Development of Low-Loss, Sustainable Reluctance Motors: Implementation and Control of Ripple Optimization Methods
摘要
This work focuses on developing efficient control to optimize electric motors, increase battery autonomy, and promote sustainability when applied to vehicle electrification. It builds upon previous efforts by introducing a simulation framework designed to investigate the torques and currents of a three-phase reluctance motor within a Python environment. The overarching objective is to extract and explore various parameters associated with synchronous reluctance machines (SyRM) to optimize the performance of these motors. Synchronous Reluctance Motors (SyRM) represent a class of electric motors distinguished by their notable advantages, including low production costs and the absence of magnets or windings in the rotor. However, these motors have challenges associated with high torque ripple and the need for efficient control mechanisms at elevated speeds, consequently restricting their applicability across diverse scenarios. The results were categorized based on the torque ripple obtained after simulations were conducted at different current values. Subsequently, this data was prepared for neural network training, with MATLAB being employed to analyse training and testing indicators.
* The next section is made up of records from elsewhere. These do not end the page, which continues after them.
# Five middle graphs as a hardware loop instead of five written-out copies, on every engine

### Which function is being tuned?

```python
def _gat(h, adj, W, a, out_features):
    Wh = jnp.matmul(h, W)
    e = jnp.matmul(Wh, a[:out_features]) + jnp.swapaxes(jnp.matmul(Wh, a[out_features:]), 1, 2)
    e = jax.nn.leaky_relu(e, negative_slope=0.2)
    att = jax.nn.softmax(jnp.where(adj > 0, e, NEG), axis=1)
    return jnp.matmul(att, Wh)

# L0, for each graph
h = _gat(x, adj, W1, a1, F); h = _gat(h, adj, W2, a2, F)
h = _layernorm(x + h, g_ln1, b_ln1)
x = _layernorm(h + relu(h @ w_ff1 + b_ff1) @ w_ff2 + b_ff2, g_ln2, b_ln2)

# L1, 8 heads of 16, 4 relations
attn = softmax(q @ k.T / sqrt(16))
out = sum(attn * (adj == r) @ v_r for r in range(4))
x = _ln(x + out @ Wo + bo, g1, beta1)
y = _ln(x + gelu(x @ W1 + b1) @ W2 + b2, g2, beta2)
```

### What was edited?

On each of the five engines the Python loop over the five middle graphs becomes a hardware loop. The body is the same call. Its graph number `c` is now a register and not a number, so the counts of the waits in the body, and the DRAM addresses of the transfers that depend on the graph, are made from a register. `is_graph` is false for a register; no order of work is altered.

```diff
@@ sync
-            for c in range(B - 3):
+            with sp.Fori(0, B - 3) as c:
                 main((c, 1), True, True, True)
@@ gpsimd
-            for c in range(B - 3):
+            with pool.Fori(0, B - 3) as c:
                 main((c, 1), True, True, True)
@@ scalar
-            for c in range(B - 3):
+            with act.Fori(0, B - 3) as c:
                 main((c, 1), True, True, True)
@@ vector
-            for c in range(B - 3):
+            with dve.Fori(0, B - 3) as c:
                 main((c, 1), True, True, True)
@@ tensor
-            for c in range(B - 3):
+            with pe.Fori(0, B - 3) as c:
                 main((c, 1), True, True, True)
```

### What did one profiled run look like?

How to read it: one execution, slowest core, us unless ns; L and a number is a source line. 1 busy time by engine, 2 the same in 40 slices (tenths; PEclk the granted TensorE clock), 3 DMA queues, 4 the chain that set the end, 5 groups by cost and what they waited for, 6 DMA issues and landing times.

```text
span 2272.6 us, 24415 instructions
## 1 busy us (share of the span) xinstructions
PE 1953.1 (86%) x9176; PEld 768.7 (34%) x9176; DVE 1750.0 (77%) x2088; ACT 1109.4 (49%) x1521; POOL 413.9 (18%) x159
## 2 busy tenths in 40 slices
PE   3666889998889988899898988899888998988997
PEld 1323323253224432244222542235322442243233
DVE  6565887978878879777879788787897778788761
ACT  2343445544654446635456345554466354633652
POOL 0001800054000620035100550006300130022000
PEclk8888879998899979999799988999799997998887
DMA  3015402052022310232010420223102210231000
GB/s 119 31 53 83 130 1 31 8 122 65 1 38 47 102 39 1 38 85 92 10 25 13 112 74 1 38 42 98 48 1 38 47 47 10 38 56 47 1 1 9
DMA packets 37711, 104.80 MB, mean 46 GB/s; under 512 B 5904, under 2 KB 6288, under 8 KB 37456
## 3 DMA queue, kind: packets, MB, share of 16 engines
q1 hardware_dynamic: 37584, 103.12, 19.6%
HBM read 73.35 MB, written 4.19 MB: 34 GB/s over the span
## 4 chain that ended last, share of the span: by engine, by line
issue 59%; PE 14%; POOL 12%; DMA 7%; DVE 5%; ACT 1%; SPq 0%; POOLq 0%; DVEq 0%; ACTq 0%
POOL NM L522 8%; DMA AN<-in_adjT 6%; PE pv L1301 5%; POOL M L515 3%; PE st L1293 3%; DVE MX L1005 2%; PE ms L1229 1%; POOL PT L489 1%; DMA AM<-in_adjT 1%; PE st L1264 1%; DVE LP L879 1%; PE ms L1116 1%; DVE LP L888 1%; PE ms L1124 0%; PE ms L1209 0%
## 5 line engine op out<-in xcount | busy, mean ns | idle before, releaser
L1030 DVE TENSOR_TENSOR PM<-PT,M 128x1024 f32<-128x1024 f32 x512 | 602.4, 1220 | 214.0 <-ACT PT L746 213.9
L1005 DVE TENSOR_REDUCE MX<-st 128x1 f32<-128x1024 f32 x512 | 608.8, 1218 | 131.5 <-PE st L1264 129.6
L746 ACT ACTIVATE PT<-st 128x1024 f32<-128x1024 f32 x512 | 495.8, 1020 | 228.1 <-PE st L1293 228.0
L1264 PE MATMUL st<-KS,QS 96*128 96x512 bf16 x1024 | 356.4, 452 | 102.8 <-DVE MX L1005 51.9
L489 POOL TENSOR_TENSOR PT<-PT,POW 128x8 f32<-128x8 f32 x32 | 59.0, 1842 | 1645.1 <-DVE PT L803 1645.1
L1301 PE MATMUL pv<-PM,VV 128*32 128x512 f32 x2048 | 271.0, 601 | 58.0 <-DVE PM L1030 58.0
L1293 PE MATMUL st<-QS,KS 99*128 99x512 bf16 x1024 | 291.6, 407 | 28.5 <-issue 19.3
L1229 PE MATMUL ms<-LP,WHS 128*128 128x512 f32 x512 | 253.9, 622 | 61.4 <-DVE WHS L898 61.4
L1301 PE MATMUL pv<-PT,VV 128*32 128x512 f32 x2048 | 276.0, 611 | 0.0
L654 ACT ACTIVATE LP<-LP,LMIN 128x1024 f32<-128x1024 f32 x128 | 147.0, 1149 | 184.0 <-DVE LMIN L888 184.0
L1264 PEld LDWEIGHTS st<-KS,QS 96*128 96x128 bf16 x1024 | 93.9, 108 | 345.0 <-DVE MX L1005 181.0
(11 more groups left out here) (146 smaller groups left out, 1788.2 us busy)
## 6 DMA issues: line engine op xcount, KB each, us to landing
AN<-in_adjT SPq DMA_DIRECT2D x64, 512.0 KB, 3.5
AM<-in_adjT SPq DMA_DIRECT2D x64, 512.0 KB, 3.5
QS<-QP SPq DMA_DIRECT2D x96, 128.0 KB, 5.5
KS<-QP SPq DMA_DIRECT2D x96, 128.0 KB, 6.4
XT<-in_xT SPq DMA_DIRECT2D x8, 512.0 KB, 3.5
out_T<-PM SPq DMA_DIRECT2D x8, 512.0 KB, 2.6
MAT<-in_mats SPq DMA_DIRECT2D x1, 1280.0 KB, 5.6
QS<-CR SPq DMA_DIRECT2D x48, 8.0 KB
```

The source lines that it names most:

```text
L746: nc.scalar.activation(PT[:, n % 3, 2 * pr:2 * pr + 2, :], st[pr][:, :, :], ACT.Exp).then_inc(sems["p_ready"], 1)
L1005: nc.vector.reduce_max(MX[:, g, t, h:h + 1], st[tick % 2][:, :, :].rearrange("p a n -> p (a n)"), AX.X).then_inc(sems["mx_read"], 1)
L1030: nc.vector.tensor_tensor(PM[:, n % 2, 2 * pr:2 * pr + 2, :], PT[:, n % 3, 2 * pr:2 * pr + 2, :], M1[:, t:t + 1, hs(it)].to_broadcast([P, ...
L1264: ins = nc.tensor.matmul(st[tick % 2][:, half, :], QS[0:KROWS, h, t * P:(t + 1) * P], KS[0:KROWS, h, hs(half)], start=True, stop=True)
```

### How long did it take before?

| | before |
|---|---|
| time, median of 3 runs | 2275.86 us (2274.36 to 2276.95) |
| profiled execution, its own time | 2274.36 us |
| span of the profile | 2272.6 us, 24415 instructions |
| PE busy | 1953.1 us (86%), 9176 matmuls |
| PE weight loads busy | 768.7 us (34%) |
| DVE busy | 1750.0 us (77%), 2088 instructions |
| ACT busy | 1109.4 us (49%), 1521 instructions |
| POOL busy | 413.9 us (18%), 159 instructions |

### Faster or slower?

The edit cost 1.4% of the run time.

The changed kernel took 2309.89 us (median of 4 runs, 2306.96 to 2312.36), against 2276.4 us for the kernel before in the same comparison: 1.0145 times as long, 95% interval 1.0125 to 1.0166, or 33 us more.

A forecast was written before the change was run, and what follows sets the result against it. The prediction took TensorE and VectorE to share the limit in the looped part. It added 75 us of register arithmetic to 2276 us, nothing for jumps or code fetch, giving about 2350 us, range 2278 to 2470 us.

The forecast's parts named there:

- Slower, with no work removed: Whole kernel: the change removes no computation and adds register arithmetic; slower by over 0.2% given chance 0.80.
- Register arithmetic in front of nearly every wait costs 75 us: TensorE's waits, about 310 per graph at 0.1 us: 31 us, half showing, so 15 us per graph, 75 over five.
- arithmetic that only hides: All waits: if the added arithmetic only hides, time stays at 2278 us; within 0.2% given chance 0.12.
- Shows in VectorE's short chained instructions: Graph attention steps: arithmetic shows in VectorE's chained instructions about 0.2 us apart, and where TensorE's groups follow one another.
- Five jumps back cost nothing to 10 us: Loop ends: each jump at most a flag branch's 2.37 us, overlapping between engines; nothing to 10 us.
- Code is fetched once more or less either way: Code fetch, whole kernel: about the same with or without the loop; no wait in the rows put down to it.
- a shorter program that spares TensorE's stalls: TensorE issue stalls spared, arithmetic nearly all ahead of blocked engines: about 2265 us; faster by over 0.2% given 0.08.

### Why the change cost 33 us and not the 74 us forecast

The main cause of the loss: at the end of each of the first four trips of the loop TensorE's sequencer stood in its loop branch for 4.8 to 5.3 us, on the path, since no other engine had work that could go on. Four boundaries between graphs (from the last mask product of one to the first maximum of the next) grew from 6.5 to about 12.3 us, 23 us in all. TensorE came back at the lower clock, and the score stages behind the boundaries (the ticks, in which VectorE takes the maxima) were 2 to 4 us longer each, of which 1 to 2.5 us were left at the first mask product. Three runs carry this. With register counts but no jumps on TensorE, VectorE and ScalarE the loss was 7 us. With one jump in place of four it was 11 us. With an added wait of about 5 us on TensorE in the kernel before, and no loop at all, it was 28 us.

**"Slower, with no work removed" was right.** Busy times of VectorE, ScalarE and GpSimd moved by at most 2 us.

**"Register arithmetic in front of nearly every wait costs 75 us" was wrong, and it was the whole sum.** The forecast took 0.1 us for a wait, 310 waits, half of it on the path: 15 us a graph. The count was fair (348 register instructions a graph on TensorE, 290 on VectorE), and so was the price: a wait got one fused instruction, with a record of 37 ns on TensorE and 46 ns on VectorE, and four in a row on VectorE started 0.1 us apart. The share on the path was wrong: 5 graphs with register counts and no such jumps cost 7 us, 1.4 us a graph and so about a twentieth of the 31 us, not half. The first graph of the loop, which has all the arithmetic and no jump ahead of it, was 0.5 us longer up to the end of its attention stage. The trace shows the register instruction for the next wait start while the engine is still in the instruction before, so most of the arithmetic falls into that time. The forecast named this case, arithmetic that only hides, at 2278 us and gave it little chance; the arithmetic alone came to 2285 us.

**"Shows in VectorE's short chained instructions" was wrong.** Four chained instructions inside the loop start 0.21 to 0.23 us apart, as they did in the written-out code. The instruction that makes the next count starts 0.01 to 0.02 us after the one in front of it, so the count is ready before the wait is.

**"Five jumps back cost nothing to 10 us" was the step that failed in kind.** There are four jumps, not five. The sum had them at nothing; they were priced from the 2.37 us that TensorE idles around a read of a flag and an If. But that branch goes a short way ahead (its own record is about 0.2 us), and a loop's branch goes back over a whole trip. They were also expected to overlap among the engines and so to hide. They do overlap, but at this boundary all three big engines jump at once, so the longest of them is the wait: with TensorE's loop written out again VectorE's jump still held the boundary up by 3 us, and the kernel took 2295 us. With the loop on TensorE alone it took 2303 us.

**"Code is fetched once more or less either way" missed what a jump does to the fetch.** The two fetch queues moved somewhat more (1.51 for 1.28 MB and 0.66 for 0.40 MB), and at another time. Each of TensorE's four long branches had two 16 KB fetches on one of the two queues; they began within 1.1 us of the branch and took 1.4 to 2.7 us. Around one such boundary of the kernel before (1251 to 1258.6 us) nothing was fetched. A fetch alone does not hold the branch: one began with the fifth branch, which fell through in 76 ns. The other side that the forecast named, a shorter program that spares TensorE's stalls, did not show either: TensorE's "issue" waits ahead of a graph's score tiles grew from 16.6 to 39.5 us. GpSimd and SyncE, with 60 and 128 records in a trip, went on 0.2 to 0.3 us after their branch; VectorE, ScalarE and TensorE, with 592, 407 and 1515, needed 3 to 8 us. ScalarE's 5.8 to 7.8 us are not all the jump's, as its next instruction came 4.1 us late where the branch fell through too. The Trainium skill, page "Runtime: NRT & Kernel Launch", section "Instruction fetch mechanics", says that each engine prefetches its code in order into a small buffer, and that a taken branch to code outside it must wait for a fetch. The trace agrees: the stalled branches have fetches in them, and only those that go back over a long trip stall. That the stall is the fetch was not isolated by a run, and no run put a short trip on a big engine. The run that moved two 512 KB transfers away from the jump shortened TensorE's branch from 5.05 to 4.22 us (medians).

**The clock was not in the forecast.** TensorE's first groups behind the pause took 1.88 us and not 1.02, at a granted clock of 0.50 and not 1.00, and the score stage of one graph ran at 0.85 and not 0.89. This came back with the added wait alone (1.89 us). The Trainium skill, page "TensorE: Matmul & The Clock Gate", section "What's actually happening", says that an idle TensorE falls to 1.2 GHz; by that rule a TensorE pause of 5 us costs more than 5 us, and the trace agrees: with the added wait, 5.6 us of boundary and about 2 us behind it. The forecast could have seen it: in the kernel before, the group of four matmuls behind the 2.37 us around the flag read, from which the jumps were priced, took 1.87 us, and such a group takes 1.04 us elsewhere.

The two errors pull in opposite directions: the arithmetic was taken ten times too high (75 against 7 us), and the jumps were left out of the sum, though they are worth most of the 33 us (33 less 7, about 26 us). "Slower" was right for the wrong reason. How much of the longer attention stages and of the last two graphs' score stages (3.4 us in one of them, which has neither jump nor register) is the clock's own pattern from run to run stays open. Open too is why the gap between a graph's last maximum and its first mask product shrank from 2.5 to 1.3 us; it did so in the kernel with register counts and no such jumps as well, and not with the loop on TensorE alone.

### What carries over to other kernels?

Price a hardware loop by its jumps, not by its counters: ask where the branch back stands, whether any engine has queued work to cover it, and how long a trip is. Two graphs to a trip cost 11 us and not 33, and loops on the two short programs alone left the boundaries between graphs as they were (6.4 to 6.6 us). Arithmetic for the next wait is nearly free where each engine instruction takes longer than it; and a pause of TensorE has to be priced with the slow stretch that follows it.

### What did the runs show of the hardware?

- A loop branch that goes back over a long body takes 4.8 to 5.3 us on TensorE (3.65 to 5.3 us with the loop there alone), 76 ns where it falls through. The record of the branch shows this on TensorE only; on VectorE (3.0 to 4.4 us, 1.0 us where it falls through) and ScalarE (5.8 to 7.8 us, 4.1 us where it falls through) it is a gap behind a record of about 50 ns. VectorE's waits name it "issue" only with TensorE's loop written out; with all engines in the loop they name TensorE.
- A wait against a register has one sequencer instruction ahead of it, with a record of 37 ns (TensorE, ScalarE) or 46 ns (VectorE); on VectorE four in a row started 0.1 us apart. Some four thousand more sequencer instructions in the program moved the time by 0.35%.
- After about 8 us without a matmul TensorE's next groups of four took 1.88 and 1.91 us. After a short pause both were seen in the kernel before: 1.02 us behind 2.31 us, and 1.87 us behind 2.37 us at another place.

The training phase revealed high levels of accuracy; training accuracy tended to decrease as the current increased, but this was mitigated by the increase in the random variation of Fourier coefficients. The study highlights the potential of integrating simulation techniques with artificial intelligence to significantly contribute to developing and optimizing synchronous reluctance motors, thereby enhancing their performance and efficiency. Furthermore, the results point toward a promising trajectory for future research and developments in this field.